Le CEO de Micron lance un appel : la demande dépasse la capacité de 50 %, mais l’action ne veut pas monter

Résultats qui explosent : le chiffre d’affaires T3 atteint 41,46 milliards de dollars, en hausse de 346 % en glissement annuel ; la marge brute est à 85 %, contre seulement 38 % il y a un an.

Les produits cartonnent : toute la capacité de production de HBM4 est déjà vendue pour 2026 ; la plateforme Vera Rubin d’NVIDIA l’a même explicitement désignée.

Le patron est insolent : les clients des centres de données demandent plus de volumes que ce que je peux fournir, de 50 % en plus ; la pénurie est à un niveau tout simplement absurde.

Contrats verrouillés en avance : un accord d’approvisionnement de long terme de 22 milliards de dollars a déjà été signé.

Avec ces fondamentaux, l’action devrait décoller, non ?

Et pourtant, Micron a passé le dernier mois sur un manège : baisse de 7 % en une journée le 18/8, puis -6 % le 24/8 ; aujourd’hui, le cours reste encore inférieur de 30 % au plus haut de juin.

La raison est tout aussi surréaliste : un rapport de la Wall Street titré « Dépenses hors bilan de 3 000 milliards de dollars pour les géants de l’IA » suffit à faire plonger tout le secteur de la mémoire jusqu’à un marché baissier technique.

La fracture est aussi dans l’attitude des grands acteurs.

Cathie Wood a déclaré publiquement : je ne touche pas aux actions HBM ; la règle historique veut qu’en cas de resserrement de l’offre, les clients modifient leurs conceptions pour éviter les composants chers.

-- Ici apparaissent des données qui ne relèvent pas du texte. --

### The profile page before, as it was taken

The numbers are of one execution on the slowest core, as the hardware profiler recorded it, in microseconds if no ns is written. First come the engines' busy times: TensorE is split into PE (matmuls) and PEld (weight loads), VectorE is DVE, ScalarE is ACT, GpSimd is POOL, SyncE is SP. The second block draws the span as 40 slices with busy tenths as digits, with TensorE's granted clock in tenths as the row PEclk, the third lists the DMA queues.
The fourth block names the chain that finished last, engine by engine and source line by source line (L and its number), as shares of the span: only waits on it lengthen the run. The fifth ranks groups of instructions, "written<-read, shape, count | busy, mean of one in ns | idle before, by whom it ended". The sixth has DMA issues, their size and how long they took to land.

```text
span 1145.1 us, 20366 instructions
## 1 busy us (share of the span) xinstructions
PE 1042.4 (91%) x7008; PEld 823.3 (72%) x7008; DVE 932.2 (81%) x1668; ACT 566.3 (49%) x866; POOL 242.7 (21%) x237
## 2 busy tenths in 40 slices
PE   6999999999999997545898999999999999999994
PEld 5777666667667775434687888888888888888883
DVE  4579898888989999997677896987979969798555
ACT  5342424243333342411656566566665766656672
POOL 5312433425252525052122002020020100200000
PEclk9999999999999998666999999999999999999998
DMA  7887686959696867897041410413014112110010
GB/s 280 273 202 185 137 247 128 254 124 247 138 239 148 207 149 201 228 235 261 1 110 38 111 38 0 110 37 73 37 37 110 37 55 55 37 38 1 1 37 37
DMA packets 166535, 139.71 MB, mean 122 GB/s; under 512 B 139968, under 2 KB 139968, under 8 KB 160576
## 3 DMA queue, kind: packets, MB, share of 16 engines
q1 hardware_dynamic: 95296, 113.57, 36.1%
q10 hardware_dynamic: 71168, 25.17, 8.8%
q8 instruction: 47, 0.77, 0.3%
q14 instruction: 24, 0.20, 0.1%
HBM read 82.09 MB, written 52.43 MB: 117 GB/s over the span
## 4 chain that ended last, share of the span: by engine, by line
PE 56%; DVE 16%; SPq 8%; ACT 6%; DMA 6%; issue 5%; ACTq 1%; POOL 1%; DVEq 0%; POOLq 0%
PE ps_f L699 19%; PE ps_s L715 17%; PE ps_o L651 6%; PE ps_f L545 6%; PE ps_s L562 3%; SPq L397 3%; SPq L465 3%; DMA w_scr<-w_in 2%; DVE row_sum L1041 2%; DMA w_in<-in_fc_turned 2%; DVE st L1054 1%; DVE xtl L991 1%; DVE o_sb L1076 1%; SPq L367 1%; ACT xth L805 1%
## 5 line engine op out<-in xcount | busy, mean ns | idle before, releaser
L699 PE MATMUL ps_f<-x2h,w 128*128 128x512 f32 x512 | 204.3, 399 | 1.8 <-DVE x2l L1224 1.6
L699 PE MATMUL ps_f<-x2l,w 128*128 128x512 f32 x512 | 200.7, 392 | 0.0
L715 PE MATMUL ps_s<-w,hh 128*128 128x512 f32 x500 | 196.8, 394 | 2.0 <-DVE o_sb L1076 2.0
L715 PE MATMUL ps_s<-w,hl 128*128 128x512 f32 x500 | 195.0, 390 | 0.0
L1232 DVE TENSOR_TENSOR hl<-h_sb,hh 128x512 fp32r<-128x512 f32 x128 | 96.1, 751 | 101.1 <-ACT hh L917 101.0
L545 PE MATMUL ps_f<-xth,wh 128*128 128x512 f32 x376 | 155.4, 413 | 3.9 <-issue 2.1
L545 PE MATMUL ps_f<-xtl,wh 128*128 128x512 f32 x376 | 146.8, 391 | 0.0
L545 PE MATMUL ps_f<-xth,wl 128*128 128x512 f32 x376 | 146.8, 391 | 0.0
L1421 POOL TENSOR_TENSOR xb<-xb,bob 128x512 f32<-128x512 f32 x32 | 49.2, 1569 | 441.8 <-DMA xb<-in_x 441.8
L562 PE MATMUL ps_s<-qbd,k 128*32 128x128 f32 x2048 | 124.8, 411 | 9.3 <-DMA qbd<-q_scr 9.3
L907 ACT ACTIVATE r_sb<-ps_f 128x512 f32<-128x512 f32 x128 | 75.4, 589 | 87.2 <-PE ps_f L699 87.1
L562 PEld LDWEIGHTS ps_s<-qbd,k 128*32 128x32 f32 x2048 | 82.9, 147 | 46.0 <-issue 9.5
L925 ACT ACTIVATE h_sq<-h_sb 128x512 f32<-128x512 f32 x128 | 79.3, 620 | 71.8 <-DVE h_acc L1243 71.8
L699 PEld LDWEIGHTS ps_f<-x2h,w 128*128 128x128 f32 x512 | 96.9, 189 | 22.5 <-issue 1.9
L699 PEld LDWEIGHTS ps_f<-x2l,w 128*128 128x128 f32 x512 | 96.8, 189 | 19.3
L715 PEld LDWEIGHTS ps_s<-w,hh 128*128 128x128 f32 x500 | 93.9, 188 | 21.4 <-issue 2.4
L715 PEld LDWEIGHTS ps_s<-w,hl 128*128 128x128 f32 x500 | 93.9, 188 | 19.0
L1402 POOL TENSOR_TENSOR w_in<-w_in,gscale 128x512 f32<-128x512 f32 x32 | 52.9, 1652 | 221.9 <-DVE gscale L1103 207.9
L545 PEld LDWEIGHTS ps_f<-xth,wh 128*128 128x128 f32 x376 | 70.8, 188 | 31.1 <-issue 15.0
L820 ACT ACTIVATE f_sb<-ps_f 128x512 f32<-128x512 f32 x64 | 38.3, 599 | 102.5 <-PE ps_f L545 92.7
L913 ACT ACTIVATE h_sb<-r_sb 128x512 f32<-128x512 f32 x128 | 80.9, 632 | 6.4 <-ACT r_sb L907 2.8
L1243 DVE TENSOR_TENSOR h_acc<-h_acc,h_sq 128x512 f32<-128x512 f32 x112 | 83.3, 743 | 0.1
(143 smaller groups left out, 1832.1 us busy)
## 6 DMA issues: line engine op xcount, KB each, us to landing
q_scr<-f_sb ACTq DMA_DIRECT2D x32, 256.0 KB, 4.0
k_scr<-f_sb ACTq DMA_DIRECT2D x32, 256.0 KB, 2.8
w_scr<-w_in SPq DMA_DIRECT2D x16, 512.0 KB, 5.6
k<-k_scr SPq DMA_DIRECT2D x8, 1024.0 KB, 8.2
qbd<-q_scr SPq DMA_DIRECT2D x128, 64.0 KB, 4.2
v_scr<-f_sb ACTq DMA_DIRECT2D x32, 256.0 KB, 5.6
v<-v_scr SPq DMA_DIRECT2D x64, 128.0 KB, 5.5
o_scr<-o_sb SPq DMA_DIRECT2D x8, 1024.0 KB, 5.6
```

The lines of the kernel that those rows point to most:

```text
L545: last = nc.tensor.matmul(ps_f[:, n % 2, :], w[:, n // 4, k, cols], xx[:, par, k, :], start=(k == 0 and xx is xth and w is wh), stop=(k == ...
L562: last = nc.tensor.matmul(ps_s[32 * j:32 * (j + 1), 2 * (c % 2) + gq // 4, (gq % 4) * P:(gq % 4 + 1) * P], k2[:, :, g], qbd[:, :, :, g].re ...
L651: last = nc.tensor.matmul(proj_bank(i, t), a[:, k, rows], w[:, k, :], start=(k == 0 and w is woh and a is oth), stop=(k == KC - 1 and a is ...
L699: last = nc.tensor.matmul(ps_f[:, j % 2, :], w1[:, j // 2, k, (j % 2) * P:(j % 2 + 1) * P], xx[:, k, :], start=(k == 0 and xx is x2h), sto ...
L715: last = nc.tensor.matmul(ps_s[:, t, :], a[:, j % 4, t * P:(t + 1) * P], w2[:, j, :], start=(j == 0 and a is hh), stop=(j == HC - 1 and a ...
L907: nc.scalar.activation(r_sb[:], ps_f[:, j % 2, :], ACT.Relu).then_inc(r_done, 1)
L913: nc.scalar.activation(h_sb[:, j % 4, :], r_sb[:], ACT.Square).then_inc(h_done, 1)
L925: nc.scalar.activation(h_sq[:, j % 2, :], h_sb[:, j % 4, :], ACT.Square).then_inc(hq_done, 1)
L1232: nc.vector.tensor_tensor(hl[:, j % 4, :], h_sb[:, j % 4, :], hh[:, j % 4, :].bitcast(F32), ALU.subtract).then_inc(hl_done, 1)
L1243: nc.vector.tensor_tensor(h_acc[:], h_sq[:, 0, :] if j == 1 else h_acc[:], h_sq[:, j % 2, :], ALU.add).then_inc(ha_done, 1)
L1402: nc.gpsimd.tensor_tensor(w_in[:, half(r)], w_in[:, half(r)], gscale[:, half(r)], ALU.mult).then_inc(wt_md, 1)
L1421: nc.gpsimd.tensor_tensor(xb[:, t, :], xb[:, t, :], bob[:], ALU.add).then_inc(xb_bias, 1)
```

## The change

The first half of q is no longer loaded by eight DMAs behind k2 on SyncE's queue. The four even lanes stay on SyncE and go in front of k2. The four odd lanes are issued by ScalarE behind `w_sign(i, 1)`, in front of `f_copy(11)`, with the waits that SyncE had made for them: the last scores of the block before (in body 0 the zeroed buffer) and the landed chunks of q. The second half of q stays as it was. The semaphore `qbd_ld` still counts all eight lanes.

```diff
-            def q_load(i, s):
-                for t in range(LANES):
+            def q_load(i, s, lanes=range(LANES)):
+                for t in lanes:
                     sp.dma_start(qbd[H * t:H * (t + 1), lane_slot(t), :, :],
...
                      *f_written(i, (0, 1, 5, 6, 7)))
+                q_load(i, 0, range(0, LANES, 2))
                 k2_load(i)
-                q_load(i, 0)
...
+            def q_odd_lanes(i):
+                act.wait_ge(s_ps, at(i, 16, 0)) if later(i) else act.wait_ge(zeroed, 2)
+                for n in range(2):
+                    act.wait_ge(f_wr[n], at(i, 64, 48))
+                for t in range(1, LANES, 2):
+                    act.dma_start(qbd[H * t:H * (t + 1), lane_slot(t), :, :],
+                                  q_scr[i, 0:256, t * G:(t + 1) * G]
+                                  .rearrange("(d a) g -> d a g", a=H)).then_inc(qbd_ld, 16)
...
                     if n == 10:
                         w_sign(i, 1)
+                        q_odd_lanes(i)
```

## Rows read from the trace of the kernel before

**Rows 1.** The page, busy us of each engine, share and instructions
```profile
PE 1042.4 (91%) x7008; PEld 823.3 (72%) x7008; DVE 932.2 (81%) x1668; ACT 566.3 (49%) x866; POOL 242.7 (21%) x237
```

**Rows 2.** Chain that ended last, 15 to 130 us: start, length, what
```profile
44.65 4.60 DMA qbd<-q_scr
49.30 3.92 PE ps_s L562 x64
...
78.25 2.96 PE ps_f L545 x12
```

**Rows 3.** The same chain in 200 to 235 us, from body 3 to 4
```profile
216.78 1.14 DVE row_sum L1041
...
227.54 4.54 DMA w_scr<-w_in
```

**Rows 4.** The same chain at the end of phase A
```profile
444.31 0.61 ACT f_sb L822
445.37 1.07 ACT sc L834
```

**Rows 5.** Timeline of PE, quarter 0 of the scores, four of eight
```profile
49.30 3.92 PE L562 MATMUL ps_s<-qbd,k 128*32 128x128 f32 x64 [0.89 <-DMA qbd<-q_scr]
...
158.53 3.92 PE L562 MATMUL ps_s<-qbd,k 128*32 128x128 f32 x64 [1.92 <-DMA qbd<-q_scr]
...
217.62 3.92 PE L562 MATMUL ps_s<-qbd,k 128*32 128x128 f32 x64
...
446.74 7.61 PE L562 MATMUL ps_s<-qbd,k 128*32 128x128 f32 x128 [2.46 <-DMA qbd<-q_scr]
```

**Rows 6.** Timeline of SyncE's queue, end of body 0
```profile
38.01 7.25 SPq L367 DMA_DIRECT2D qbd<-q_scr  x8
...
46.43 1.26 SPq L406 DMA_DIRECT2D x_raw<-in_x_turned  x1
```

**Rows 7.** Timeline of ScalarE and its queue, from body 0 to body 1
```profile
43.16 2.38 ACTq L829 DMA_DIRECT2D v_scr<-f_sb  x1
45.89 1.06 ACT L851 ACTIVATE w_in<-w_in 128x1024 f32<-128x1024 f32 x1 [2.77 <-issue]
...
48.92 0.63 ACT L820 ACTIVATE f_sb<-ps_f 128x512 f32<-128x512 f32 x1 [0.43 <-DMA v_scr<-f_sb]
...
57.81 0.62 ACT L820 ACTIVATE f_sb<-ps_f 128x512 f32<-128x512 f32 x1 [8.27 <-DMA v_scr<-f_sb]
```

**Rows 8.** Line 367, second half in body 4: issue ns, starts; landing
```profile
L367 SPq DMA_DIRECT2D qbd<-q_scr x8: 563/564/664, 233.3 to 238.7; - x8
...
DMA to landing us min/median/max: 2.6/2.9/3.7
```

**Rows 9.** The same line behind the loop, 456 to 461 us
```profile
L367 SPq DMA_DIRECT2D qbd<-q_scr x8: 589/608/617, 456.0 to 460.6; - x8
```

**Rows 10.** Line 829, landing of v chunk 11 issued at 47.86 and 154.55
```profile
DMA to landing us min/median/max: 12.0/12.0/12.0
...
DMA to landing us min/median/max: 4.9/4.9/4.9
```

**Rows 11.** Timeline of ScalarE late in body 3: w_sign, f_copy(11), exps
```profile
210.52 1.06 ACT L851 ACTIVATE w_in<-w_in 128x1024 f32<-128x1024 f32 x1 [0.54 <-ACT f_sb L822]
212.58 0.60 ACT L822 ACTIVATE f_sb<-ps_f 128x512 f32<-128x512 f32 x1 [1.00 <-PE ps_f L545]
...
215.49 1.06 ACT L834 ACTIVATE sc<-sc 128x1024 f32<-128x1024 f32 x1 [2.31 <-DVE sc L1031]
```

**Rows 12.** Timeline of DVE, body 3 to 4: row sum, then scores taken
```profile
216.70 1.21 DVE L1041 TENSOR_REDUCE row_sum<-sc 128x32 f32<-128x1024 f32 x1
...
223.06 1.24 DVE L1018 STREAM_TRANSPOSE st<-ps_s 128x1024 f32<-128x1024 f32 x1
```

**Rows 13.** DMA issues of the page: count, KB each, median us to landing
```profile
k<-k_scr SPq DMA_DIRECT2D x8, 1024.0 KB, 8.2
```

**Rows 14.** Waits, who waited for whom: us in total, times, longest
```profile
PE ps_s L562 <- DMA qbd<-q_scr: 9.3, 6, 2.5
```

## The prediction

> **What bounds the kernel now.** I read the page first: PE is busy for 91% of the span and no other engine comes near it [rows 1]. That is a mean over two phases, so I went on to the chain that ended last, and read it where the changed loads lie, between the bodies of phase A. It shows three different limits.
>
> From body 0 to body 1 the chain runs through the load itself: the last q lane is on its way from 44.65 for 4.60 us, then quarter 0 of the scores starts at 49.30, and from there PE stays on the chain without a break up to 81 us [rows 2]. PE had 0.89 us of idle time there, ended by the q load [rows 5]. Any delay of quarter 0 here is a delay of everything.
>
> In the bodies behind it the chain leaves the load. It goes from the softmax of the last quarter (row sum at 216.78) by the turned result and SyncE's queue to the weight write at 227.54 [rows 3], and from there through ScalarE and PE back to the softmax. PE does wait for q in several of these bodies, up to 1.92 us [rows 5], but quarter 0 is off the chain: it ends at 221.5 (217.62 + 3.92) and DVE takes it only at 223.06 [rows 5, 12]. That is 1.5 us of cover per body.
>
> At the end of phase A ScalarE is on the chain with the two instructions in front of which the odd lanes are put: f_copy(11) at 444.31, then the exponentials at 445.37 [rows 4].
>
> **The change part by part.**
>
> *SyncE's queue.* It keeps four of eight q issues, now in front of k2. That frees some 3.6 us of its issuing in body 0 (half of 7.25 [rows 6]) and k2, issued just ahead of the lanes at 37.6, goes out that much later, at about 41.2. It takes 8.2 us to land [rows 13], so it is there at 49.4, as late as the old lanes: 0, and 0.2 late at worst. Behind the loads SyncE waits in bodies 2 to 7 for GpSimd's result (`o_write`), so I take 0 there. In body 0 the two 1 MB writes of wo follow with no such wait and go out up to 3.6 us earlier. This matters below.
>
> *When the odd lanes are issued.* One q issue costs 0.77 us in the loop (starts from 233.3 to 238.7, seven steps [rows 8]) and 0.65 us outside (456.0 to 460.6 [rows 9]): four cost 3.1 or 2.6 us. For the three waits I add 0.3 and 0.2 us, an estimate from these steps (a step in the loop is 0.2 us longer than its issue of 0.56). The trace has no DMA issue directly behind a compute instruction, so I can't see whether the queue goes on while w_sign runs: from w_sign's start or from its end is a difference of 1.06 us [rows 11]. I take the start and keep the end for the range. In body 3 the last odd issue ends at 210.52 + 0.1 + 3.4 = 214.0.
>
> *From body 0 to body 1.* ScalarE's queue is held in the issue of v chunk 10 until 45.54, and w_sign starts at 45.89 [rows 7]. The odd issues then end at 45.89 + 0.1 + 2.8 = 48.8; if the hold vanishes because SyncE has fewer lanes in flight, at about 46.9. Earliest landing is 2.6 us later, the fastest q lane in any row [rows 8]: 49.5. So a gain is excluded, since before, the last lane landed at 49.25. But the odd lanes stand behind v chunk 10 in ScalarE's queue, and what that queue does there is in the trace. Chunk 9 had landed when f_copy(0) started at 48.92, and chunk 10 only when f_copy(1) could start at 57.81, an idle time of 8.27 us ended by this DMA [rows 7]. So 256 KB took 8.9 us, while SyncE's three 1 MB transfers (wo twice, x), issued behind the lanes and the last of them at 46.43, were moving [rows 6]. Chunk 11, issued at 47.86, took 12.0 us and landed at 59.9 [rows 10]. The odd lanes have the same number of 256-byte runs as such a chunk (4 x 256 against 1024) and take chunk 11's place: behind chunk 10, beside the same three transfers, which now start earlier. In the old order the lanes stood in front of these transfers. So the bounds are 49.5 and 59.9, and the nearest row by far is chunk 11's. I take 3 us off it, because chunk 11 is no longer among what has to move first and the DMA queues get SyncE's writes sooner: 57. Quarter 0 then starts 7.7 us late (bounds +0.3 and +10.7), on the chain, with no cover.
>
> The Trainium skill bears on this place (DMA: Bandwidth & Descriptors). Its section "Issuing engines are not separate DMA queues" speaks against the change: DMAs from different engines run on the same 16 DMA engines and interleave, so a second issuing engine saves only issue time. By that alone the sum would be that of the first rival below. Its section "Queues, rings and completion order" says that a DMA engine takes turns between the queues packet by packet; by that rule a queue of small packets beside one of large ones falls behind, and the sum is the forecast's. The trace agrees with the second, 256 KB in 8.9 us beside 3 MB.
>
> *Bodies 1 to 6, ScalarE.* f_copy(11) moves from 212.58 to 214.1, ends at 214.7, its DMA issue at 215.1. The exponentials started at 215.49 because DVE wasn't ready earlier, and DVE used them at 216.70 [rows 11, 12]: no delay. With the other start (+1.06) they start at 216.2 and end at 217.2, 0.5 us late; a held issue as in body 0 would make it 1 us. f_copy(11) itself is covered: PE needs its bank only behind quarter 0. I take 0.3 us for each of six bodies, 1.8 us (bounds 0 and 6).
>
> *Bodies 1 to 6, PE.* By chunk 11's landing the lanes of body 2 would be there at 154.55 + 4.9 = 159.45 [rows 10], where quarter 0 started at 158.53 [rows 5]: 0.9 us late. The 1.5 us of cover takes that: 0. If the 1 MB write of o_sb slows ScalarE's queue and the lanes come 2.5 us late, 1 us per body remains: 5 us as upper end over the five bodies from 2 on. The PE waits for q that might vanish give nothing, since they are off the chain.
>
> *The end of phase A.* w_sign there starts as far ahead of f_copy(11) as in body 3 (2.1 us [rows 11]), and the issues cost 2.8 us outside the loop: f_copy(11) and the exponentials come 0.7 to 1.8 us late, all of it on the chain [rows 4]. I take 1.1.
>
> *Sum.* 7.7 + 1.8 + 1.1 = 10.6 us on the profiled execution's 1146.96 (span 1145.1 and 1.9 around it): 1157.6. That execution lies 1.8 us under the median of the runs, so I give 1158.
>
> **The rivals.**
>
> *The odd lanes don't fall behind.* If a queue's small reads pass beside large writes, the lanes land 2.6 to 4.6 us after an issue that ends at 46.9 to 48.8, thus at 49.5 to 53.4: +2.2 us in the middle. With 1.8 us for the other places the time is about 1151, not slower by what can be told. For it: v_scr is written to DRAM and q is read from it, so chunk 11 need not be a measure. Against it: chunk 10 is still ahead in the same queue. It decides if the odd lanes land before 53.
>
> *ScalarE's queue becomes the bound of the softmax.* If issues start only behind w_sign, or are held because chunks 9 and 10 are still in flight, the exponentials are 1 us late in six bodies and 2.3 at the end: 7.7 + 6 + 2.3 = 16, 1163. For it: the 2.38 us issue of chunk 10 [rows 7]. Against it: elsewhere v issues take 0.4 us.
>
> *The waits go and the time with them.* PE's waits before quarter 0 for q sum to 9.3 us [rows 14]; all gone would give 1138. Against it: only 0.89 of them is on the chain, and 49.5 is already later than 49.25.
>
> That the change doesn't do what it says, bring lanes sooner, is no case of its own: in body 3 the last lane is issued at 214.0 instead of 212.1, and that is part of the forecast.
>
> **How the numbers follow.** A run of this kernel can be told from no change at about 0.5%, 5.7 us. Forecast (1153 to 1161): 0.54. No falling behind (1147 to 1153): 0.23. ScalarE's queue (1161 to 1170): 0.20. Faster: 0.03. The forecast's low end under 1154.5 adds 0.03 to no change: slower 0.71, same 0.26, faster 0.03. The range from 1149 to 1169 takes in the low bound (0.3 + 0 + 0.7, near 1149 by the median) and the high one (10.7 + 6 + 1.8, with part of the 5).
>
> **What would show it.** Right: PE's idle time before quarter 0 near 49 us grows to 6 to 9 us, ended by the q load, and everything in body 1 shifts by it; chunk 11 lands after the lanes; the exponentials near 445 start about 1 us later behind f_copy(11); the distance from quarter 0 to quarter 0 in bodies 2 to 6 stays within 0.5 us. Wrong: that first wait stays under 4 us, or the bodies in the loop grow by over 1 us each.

Les gros actionnaires courent aussi : le CEO a vendu 40 000 actions en juillet ; en trois mois, les initiés ont encaissé 168 millions de dollars.

Côté valorisation, les modèles des institutions disent que le cours est actuellement surévalué de 60 % par rapport à la juste valeur.
D’un côté, les meilleures performances de l’histoire ; de l’autre, les capitaux votent avec leurs pieds.